En route pour les pyramides, nous croisons quelques montgolfières en cours de « gonflage », puis elles sont là, majestueuses, les pyramides de la Cité des Dieux, leurs silhouettes éclipsant le soleil levant.
Le chauffeur ayant garé le véhicule à la porte sud (porte 1), nous commençons par entrer dans la verdoyante Ciudadela, citadelle au centre de laquelle se dresse le temple du serpent à plumes, Quetzalcoátl. Le site est très bien aménagé, permettant à la fois d'admirer les sculptures félines et divines et de les protéger des nombreux visiteurs qui se pressent chaque jour. Heureusement, il est tôt. Nous ne sommes pas seuls certes, mais rien de comparable avec la foule qui envahira le site plus tard.
Nous remontons ensuite la Calzada de los Muertos, nom impropre donné par les Aztèques qui confondirent les temples qui la bordent avec des tombeaux. Des sépultures gigantesques à l'échelle de ceux dont ils croyaient qu'ils avaient bâti et occupé cette Cité des Dieux. Les Aztèques firent de ce lieu l'origine de leurs divinités et de leur mythe. Même leur cosmogonie prend racine dans cette cité mystérieuse, le Soleil naissant du sacrifice par le feu des dieux.
À la droite de cette allée s'élève la très haute Pirámide del Sol, plus haut monument du nouveau continent avec ses 65 mètres d'élévation. Le panorama vaut le petit effort pour le sommet et peu renonce tant la montée est gratifiante.
D'en haut, nous entendons des jaguars souffler et grogner ainsi que des aigles crier. Las, ce ne sont que des appeaux vendus par les nombreux marchands ambulants qui hantent littéralement le site.
De retour sur la chaussée des morts, longue de deux kilomètres, nous marchons face au nord en direction de la plus petite, mais plus complexe Pirámide de la Luna. L'alignement parfait du monument avec l'axe central du site ajoute à l'impression grandiose que laisse l'ensemble. On comprend mieux pourquoi les Aztèques n'imaginaient pas que des êtres humains eussent pu construire telle cité.
Finalement, sur le chemin du retour, nous nous arrêtons pour jouer au sport national (surtout sur les sites touristiques), j'ai nommé : le marchandage. Après quelques âpres négociations — nous manquons un peu de pratique — nous repartons avec divers souvenirs. Sur le parking où nous attend notre chauffeur, des indiens pratiquent la traditionnelle Danza de los Voladores : les danseurs s'attachent en haut d'un mât, puis se laissent tournoyer tête en bas au son du tambour et de la flûte. Il s'agit d'un rituel de fertilité inscrit au patrimoine mondial de l'UNESCO depuis 2009.
Ensuite, au lieu de nous ramener à l'hôtel comme prévu, nous demandons au chauffeur de nous déposer directement au Museo Nacional de Antropología. La bâtiment, construit il y a plus de cinquante ans, n'a pas pris une ride et reste un modèle du genre. Des salles organisées par origine géographique et période s'arrangent en U autour d'une cour centrale couverte par El Paraguas, le parapluie, un immense toit de 4000 m², soutenu par un seul pilier central magnifiquement sculpté, le tout représentant l'arbre de vie, à la base des cultes indigènes du Mexique.

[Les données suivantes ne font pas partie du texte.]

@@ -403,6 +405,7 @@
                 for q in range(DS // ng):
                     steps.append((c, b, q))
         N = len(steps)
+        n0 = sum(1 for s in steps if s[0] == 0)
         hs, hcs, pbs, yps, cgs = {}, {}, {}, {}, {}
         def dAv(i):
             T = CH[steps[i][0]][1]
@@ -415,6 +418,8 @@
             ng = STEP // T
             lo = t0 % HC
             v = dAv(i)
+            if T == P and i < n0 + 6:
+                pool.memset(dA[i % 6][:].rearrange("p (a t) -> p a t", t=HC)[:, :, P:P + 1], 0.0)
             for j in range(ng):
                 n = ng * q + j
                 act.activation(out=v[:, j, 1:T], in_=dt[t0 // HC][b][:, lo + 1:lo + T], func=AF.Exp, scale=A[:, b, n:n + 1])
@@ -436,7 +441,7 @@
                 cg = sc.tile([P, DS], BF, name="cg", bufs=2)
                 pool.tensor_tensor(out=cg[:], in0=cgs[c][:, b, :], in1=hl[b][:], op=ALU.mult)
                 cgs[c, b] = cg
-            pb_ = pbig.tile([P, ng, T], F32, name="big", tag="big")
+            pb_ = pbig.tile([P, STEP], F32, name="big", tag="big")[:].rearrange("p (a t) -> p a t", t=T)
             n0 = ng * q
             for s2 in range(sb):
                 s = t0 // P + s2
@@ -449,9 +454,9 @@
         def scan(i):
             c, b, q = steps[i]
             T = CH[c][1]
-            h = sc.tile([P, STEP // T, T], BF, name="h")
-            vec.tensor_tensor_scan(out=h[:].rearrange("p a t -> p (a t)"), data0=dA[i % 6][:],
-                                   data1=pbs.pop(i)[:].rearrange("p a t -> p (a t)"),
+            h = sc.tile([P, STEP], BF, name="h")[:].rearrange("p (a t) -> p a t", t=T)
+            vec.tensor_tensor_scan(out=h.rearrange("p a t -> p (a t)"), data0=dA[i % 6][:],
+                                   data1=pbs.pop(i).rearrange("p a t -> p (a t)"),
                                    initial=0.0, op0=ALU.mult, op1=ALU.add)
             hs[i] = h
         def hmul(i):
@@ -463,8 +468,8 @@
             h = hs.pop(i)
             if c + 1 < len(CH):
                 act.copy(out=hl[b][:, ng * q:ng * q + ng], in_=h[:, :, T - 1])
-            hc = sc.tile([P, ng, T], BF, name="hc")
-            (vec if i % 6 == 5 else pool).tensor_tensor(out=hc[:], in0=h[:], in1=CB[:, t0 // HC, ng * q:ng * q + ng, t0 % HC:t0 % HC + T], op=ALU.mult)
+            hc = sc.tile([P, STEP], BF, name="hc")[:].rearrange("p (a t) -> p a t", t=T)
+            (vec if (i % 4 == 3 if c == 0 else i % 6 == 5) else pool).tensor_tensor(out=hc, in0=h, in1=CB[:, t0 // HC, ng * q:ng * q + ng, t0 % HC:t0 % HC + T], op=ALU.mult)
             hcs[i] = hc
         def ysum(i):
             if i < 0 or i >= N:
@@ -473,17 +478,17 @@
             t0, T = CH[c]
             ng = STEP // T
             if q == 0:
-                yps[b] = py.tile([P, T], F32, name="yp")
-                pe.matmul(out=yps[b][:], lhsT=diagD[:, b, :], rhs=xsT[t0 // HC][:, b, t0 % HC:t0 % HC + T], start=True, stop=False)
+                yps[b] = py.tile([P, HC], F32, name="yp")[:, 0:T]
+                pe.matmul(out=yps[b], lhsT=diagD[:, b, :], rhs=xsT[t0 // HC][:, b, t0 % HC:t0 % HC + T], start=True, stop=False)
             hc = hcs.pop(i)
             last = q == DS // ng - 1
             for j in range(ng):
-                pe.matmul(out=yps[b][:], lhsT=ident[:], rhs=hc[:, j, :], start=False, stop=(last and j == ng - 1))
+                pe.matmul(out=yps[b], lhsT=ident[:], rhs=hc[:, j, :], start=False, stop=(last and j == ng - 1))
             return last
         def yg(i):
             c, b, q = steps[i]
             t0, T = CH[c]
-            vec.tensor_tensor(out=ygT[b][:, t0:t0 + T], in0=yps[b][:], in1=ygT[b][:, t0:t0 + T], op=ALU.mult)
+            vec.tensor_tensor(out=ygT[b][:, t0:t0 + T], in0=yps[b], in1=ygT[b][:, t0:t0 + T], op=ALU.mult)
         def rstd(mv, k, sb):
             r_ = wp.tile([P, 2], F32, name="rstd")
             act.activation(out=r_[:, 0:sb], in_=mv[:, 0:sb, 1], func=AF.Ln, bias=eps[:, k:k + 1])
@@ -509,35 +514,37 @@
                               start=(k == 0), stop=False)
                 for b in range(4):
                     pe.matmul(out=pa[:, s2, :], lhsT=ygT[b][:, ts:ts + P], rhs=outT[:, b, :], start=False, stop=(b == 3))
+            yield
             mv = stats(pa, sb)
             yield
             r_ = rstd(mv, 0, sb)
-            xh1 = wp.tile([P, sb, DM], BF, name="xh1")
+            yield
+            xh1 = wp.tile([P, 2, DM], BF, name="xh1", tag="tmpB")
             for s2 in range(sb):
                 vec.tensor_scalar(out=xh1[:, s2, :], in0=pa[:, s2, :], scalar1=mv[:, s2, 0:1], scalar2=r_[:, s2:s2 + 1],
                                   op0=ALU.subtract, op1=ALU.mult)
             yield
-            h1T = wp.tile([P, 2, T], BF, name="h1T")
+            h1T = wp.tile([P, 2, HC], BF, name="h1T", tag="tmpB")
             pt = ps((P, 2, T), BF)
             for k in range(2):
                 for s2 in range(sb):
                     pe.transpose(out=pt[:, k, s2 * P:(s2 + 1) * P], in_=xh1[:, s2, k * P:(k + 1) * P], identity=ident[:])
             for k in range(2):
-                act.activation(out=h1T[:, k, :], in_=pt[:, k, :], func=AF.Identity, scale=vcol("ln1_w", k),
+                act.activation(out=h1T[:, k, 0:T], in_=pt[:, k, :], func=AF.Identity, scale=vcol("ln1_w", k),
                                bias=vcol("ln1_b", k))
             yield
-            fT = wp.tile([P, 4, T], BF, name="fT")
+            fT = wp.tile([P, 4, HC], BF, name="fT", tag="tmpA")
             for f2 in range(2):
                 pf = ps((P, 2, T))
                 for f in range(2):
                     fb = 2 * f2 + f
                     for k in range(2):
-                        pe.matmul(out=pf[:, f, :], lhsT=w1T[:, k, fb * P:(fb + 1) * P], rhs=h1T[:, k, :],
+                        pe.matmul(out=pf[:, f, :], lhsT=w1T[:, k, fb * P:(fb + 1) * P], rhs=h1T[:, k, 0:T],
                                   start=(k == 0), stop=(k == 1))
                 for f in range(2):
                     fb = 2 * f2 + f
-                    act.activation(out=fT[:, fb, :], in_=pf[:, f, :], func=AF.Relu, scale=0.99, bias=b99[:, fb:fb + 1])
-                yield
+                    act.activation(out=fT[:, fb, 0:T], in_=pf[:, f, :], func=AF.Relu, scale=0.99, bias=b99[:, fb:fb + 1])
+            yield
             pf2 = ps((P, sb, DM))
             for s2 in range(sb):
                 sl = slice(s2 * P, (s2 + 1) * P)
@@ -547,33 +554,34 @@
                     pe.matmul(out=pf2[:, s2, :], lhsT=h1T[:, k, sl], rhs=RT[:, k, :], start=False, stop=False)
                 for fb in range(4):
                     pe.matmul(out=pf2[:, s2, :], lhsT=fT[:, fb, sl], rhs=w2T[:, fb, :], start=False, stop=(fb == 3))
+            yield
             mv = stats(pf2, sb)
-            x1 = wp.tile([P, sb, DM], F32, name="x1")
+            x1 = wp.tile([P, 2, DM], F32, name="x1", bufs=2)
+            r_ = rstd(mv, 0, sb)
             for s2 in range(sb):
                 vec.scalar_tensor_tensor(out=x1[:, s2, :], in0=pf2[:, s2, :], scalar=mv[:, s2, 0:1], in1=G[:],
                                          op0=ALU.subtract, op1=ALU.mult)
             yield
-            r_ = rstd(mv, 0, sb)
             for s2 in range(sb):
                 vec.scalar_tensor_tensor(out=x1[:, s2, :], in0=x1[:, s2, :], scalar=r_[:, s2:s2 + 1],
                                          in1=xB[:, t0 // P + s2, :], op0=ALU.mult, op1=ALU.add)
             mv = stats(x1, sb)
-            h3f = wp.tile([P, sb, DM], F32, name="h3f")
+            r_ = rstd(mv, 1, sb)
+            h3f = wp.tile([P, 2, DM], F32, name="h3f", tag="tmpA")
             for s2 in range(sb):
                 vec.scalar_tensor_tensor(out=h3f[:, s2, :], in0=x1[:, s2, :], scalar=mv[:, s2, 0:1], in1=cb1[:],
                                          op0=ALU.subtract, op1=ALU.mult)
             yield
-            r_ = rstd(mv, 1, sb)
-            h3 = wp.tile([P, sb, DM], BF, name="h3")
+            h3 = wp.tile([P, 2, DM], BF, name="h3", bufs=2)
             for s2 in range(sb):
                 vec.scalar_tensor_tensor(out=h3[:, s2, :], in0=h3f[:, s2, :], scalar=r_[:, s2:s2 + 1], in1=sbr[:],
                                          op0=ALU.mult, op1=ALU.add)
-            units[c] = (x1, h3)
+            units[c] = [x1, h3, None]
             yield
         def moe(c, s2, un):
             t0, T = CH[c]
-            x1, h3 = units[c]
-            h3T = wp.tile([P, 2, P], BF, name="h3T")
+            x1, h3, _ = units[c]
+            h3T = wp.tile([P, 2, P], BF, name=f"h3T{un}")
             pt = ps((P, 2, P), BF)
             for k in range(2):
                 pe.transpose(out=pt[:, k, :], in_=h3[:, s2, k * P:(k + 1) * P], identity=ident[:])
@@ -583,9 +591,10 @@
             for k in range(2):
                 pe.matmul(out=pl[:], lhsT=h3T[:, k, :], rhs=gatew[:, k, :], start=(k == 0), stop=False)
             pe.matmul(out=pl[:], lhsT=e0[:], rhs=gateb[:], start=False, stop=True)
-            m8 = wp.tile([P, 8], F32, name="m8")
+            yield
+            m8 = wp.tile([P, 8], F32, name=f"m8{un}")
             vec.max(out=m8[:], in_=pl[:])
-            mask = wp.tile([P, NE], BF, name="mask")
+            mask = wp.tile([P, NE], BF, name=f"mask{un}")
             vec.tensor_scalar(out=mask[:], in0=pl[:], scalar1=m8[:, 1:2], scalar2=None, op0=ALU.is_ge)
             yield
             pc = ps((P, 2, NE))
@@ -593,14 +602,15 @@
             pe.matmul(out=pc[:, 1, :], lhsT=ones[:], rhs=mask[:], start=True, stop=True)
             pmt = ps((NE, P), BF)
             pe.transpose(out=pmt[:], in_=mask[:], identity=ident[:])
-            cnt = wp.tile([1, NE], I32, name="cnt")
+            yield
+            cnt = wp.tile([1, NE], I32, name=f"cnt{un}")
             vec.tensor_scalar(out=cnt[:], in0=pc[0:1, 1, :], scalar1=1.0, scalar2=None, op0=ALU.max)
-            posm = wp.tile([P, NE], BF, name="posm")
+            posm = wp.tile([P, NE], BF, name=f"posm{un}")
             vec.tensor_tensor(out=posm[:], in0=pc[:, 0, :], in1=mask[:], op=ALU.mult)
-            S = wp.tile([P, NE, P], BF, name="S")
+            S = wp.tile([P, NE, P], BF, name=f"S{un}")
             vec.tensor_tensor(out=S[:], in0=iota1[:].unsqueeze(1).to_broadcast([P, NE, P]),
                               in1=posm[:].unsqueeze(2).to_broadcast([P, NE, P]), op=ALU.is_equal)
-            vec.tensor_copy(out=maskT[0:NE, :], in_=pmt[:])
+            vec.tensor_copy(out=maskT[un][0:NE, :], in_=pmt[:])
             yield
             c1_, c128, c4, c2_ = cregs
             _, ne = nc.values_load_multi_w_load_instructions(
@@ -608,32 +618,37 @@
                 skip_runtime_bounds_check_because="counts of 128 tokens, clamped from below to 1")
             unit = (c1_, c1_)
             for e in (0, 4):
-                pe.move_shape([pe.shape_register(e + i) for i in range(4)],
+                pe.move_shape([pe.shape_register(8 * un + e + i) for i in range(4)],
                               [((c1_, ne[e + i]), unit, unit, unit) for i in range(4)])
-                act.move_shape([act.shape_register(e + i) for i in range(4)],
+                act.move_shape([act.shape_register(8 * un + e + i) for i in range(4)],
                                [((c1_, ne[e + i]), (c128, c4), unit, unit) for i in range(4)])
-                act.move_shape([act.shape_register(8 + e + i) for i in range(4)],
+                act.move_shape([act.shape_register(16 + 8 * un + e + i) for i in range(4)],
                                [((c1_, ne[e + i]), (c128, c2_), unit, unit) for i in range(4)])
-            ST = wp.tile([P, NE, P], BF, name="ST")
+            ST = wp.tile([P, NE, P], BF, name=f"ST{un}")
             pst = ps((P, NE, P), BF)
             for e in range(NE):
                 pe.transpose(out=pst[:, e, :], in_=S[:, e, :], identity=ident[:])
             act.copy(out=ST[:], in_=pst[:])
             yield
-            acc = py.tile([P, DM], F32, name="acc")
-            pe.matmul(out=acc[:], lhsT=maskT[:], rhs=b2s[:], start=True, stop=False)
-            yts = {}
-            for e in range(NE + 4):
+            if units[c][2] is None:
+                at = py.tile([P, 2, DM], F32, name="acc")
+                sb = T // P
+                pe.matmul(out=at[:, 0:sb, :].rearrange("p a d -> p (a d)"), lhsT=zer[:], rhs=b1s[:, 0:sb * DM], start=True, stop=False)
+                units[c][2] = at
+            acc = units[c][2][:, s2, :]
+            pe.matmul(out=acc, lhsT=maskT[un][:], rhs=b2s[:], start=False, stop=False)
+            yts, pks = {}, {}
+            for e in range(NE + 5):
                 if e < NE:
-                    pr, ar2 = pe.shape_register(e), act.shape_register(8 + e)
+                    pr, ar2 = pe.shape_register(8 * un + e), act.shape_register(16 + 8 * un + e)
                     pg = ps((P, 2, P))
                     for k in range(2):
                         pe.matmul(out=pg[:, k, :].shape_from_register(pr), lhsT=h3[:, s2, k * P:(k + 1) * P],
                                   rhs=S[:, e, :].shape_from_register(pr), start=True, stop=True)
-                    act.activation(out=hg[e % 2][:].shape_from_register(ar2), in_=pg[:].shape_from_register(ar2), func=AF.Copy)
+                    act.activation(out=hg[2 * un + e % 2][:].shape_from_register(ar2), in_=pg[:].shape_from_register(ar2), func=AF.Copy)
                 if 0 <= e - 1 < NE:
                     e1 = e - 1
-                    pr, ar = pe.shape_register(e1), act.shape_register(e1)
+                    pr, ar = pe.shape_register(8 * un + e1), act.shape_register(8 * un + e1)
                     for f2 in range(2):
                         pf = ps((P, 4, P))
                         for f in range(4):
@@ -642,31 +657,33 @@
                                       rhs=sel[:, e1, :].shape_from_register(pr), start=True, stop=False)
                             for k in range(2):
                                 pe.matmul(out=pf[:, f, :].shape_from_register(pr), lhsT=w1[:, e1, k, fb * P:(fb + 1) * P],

Les salles se succèdent toutes plus belles les unes que les autres, tantôt didactiques, présentant des planches explicatives et des maquettes à la valeur artistique certaine, tantôt purement descriptives, présentant les objets du quotidien, statues et autres production découvertes sur les sites mayas, olmèques ou mexicas. Le tout est extrêmement bien mis en valeur par des éclairages choisis, révélant les volumes et couleurs des pièces présentées. D'une beauté 'XCEPTIONNÉ !

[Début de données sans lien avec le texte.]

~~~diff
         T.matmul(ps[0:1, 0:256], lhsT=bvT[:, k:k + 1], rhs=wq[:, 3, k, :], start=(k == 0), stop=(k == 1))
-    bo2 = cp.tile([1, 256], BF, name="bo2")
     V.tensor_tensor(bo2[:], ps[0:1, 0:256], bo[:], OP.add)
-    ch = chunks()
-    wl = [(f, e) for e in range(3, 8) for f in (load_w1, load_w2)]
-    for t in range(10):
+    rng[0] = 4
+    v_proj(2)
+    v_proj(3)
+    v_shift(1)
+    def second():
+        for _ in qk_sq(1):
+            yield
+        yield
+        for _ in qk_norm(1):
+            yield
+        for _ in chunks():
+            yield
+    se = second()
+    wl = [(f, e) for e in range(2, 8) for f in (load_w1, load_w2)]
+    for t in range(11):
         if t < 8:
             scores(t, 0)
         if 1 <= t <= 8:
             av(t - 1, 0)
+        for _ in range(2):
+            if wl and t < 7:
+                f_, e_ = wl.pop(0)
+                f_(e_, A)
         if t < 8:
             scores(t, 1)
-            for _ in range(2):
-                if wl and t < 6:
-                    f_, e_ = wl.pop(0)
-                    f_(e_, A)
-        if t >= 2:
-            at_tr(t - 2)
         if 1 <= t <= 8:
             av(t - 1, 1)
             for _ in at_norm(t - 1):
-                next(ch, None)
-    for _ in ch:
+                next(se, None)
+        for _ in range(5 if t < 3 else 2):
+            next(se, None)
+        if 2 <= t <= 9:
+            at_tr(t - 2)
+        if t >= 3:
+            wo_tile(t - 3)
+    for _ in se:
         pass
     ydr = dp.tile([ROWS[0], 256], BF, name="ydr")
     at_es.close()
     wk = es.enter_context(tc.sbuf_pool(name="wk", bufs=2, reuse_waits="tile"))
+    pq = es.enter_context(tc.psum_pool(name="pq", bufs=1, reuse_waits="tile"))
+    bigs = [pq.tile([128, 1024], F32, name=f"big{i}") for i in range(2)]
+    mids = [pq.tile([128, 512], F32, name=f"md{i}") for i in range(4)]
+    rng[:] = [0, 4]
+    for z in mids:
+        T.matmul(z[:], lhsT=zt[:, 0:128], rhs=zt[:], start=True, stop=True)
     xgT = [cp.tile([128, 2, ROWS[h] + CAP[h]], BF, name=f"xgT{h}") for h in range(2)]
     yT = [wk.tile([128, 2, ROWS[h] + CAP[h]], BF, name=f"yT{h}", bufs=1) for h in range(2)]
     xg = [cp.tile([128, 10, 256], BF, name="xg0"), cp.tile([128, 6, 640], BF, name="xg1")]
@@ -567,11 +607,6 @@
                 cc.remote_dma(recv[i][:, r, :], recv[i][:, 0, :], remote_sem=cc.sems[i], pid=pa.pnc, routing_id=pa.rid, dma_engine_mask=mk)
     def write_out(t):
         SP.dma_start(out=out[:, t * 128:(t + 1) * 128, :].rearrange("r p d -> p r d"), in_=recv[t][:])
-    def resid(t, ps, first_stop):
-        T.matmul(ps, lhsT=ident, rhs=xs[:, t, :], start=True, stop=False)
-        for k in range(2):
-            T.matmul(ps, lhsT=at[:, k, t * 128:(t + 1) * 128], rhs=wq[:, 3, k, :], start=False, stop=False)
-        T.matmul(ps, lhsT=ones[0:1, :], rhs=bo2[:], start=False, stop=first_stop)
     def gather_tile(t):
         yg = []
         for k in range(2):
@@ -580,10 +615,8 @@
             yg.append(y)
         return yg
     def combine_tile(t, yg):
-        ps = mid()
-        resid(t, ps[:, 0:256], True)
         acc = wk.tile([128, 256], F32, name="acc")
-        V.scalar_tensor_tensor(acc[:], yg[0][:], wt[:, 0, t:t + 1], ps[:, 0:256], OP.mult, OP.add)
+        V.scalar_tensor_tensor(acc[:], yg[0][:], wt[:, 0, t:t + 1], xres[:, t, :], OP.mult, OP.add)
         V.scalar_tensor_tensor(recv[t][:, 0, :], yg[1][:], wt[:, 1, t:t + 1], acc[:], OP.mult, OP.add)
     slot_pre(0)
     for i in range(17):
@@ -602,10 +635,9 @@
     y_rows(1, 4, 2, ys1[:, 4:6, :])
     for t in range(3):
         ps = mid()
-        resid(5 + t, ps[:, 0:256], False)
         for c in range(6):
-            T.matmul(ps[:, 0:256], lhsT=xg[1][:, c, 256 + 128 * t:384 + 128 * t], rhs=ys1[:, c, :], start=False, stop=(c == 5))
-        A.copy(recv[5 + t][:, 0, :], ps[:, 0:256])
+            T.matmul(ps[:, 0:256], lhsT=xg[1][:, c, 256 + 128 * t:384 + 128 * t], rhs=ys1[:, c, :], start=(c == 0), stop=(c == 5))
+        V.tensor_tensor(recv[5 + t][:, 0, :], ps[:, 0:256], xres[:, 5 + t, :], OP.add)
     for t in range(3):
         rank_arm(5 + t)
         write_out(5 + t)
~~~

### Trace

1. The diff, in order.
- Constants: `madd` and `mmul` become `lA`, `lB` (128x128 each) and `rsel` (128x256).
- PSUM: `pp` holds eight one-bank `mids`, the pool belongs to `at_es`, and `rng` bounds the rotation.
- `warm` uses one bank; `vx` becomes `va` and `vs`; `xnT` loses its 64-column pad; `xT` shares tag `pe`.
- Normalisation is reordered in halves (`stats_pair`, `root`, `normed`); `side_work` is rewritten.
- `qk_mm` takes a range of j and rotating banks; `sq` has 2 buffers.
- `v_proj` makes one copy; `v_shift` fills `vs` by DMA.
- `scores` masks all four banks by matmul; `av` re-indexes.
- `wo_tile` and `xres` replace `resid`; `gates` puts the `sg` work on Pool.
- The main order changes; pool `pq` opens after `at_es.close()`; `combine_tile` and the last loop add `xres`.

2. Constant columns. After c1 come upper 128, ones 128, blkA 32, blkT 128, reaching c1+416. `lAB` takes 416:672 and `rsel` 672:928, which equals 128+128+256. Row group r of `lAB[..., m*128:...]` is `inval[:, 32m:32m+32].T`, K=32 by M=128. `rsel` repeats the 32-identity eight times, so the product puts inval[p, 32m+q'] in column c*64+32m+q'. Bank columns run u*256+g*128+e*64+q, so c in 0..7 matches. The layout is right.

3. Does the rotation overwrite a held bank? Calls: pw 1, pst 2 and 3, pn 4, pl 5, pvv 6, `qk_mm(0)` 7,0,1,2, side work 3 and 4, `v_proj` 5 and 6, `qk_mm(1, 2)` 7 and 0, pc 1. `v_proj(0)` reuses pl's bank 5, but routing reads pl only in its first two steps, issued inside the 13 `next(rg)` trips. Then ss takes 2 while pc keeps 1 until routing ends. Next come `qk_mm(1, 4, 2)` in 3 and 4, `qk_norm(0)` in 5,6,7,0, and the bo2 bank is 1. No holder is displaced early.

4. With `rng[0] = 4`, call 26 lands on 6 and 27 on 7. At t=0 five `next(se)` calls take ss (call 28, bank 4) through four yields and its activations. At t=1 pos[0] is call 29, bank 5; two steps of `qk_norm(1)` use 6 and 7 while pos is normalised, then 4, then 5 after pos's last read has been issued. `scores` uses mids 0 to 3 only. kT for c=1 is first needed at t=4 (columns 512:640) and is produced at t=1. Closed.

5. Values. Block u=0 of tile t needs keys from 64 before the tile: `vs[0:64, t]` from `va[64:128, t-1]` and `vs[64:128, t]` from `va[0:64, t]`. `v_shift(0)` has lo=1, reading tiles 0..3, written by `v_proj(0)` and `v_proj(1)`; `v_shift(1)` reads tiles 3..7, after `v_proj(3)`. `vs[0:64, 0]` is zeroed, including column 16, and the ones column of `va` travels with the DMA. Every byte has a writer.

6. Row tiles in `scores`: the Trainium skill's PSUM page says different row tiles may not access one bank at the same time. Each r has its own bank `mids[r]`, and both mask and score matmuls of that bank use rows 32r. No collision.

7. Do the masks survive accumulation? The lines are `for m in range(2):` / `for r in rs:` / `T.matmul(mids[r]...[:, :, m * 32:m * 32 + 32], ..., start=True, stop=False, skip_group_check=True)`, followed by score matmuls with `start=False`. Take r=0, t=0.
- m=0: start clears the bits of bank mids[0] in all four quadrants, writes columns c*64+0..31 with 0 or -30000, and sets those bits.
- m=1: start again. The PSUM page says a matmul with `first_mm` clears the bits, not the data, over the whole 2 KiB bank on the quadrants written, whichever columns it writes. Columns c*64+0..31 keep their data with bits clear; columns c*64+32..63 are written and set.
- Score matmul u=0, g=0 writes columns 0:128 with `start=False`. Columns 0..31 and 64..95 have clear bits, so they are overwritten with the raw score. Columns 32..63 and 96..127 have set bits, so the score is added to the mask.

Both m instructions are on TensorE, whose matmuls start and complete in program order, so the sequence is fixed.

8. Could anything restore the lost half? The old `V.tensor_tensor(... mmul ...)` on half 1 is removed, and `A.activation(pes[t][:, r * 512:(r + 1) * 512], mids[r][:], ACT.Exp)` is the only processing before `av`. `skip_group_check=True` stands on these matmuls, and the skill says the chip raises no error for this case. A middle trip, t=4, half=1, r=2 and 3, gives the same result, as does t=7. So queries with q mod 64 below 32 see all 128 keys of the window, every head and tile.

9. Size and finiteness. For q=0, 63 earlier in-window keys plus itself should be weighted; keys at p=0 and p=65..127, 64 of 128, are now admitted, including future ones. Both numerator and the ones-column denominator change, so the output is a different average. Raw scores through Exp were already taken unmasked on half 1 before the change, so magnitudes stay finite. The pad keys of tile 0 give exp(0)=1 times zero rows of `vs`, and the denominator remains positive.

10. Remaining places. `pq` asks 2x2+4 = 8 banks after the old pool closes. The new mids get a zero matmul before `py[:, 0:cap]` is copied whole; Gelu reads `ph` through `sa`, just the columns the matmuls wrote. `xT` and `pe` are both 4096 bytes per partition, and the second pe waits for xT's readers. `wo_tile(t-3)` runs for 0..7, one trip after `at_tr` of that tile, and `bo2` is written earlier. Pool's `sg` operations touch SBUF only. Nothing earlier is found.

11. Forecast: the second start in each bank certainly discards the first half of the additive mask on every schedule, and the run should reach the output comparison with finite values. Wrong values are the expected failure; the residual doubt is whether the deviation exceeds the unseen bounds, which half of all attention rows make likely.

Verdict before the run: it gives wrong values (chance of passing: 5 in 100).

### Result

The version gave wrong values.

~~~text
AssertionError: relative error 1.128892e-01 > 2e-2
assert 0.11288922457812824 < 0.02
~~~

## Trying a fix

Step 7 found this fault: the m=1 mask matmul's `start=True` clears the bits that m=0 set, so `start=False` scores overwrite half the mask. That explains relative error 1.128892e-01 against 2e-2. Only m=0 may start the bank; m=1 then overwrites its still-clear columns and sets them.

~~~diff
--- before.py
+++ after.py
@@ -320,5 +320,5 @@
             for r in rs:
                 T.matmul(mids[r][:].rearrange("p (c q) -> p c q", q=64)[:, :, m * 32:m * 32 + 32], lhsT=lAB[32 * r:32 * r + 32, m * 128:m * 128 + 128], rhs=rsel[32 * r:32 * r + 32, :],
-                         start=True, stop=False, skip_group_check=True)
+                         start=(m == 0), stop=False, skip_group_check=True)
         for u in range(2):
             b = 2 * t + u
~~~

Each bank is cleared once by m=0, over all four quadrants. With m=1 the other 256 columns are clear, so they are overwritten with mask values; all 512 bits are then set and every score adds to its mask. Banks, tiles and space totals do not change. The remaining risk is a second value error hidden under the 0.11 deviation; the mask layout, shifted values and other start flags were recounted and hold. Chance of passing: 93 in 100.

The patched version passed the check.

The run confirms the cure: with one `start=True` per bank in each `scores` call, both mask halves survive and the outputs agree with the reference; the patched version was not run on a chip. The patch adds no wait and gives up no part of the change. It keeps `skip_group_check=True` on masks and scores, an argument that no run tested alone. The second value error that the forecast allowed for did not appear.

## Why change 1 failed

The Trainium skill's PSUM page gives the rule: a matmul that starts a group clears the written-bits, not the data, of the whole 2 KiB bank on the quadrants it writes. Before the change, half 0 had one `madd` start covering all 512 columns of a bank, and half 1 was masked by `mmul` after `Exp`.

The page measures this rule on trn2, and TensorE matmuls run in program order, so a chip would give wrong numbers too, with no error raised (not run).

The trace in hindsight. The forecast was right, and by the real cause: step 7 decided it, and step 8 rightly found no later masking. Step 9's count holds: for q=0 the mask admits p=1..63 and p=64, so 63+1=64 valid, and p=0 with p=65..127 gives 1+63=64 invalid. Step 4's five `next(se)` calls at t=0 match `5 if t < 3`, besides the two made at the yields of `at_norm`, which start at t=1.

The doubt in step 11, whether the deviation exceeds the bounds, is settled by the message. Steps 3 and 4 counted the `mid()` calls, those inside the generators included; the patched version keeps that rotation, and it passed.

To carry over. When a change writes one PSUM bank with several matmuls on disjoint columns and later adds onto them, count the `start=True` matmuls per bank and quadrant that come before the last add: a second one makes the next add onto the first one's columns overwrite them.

Après cette journée harassante — il n'est que 16h, mais on se fatigue vite à marcher sous le soleil cuisant de Teotihuacán ou à piétiner devant les œuvres du musée d'anthropologie —, nous prenons un petit rafraîchissement en terrasse du café du musée avant de rentrer par le métro à notre hôtel, lessivés, en ayant pris toutefois le temps de traverser le bosquet de Chapultepec , lieu convivial et très vivant où se pressent les Mexicains le dimanche, et de voir d'en bas son château, ancienne résidence du président de la République, devenue musée d'histoire.